Races heat up

"...the KIJHL’s Beaver Valley Nitehawks will, literally, be sweating out the first of three home-and-home divisional series..."

While the Smoke Eaters rest and hope the Salmon Arm Silverbacks hit town next week on the heels of two losses, the KIJHL’s Beaver Valley Nitehawks will, literally, be sweating out the first of three home-and-home divisional series that are their quest to overtake the top clubs in the league’s top division.

The first-place Nelson Leafs will be at the Fruitvale ice aerie Friday and host Beaver Valley Saturday. Make no mistake, if Beaver Valley does not sweep those game their hopes of a first place finish and an advantageous playoff pairing with the division’s fourth place Spokane squad will be pretty much gone with the winter.

If you like junior hockey (what’s not to like) these should be must-see games.

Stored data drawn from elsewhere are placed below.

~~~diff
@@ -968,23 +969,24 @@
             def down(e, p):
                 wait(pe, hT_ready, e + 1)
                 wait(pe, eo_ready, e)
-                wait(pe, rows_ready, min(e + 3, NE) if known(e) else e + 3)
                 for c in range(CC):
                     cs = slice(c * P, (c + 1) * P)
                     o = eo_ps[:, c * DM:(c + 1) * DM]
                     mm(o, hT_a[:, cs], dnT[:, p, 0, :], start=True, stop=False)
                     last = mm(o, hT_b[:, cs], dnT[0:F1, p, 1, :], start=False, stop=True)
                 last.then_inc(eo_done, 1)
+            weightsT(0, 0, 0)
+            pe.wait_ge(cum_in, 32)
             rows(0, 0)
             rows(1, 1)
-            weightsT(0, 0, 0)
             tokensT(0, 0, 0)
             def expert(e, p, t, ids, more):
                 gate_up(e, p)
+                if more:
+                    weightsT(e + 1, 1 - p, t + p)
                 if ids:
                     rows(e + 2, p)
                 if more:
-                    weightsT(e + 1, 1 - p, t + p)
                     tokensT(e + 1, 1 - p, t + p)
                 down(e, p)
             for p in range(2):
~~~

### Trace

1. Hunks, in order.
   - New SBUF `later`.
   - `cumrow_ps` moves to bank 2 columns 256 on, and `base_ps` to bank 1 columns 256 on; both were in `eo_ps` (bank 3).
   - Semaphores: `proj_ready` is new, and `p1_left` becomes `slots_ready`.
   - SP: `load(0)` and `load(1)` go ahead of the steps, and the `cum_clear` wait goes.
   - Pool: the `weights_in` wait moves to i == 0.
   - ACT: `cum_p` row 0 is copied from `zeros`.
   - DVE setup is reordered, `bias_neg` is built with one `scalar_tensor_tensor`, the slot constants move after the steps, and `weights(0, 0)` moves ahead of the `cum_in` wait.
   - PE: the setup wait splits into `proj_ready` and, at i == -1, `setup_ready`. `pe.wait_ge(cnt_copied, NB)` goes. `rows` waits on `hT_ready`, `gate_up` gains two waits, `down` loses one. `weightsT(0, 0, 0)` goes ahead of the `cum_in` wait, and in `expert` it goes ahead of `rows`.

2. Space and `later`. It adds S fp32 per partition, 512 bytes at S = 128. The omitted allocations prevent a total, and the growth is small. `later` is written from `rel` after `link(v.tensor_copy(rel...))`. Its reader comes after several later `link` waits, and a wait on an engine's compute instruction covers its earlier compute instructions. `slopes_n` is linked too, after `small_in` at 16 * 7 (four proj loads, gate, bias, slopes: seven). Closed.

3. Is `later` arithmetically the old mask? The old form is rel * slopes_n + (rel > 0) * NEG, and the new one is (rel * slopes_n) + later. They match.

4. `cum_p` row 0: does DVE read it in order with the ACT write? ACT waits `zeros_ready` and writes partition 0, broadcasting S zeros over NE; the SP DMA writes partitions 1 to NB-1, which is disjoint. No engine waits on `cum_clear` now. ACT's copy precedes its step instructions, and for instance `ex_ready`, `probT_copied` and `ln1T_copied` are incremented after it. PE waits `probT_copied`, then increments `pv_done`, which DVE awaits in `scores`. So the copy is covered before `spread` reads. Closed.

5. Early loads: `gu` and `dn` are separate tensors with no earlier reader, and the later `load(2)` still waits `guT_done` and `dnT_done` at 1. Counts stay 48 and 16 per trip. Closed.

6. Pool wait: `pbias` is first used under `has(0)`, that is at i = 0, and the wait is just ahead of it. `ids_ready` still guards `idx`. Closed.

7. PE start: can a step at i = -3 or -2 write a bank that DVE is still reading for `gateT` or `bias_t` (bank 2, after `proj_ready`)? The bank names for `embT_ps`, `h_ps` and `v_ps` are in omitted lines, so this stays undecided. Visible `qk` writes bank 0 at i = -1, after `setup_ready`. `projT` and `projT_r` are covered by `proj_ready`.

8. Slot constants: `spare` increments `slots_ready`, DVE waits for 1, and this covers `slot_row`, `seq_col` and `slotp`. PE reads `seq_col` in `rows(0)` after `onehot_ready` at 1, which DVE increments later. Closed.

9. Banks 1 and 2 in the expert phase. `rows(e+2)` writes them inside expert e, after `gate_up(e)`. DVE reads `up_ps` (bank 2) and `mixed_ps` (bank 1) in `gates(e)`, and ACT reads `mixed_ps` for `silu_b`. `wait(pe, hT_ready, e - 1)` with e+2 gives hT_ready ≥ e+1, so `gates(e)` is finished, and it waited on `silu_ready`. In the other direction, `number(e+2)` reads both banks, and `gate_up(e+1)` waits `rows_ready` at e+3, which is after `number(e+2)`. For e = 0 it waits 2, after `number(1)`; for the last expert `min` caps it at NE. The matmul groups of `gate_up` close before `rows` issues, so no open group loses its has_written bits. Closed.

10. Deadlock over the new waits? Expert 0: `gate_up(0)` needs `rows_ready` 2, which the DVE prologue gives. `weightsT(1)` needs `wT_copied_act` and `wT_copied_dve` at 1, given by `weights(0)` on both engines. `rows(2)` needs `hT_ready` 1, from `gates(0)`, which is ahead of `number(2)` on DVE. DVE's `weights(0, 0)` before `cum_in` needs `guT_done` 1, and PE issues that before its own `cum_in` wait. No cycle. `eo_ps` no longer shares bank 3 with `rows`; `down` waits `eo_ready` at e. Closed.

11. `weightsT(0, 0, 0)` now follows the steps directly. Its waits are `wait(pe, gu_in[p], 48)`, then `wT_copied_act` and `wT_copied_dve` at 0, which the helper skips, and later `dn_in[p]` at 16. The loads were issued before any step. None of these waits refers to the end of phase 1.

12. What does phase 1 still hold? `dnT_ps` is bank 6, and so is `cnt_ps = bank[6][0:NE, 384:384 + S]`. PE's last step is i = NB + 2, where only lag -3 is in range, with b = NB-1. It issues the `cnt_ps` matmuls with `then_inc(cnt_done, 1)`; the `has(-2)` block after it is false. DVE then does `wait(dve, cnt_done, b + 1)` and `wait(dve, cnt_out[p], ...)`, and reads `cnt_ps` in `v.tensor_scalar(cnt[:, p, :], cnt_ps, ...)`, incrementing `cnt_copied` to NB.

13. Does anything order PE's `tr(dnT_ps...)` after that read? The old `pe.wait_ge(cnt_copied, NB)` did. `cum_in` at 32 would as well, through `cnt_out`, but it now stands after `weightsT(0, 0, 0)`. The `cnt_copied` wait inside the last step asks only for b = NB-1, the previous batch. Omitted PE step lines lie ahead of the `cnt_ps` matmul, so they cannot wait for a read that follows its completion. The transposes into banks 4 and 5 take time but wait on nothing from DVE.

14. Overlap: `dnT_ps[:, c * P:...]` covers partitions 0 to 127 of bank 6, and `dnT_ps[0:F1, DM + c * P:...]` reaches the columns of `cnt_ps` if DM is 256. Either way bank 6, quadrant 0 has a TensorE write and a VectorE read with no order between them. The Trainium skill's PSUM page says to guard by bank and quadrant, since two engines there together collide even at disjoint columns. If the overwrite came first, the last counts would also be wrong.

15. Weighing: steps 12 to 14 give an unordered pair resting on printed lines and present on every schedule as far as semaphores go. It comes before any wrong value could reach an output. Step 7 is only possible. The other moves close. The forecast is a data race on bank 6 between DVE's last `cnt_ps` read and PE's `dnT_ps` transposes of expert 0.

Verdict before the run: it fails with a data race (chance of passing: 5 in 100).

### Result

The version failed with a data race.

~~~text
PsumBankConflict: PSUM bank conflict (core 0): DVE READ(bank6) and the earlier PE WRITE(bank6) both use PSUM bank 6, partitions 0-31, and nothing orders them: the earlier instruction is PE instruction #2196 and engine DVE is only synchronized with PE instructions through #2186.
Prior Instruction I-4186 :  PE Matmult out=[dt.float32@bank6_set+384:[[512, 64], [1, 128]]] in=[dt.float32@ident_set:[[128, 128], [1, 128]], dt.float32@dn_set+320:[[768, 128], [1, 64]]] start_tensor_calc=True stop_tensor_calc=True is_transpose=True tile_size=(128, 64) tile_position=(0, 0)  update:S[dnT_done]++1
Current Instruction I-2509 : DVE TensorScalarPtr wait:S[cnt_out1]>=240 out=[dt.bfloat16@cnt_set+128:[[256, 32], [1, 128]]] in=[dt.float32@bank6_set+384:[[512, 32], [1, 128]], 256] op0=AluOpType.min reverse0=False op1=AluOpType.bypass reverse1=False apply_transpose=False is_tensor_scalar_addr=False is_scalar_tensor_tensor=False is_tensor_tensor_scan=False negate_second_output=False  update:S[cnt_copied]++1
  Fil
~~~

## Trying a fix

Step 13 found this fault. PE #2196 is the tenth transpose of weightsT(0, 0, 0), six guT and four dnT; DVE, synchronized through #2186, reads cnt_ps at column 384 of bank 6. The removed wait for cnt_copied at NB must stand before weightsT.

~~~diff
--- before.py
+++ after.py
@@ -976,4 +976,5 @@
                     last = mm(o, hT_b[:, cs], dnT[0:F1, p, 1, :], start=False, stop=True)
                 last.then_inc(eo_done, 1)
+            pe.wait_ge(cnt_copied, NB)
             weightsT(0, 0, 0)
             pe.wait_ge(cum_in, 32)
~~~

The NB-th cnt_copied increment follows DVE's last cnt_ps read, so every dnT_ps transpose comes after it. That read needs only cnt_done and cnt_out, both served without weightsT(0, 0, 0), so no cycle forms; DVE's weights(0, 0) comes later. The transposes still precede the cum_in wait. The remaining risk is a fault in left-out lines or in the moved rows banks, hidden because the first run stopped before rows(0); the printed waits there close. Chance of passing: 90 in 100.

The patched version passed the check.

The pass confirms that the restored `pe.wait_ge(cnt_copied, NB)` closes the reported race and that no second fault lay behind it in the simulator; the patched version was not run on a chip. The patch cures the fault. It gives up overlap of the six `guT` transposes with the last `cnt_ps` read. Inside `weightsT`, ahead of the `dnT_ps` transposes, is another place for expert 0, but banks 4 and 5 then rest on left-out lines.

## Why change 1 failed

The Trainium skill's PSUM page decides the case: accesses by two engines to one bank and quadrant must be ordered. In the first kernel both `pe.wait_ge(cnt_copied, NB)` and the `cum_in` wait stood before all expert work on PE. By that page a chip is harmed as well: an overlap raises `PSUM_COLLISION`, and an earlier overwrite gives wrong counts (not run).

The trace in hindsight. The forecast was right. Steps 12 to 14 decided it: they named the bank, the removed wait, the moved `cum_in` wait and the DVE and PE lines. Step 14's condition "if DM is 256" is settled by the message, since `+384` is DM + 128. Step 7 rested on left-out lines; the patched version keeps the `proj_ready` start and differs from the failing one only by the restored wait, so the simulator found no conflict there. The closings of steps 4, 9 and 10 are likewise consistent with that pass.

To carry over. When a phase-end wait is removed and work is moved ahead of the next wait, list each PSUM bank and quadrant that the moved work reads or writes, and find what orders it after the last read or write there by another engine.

•Meanwhile, Smoke Eaters and their fans will be, audibly or not, cheering on Chilliwack and Vernon over the weekend so that Trail’s slim and slimming fourth-place chances stay alive.

After a credible performance on the road kept those chances, albeit on life support, alive, the Smokies now have to keep their fingers crossed during their 10-day break that next week’s game against the Silverbacks at Cominco Arena still holds meaning for the team when it arrives.

In the best possible world for the Smoke Eaters Salmon Arm will arrive with only two games in hand and only a two-point lead on Trail – meaning the Smokies could draw level, and retain post season hopes with a win Tuesday night.

Most of Trail’s remaining nine games are at Cominco Arena.

Fewer than half of the Silverback’s last 13 games are in Salmon Arm – and all five of those games in March are on the road – so there is that, but Trail has to face the division-leading and nationally-ranked Penticton Vees four times to close the season.

It is, to say the least, a perilous position for the Smoke Eaters, but there is, that still, small, hope for the future.

•Just a comment on the arts story in Wednesday’s Times. Velen  Vanderlick was called, “Doc,” by everybody who knew him because the nickname fit his academic credentials. He possessed at least three doctorates, including academically-earned ones in Law and Education and at least one awarded honourably to mark a very interesting life and careers path.

Multi-lingual (albeit English was his least fluent) and dedicated to children, education and this area as well as art, Doc was a local treasure. Nice to know more of his work will be available for residents to view.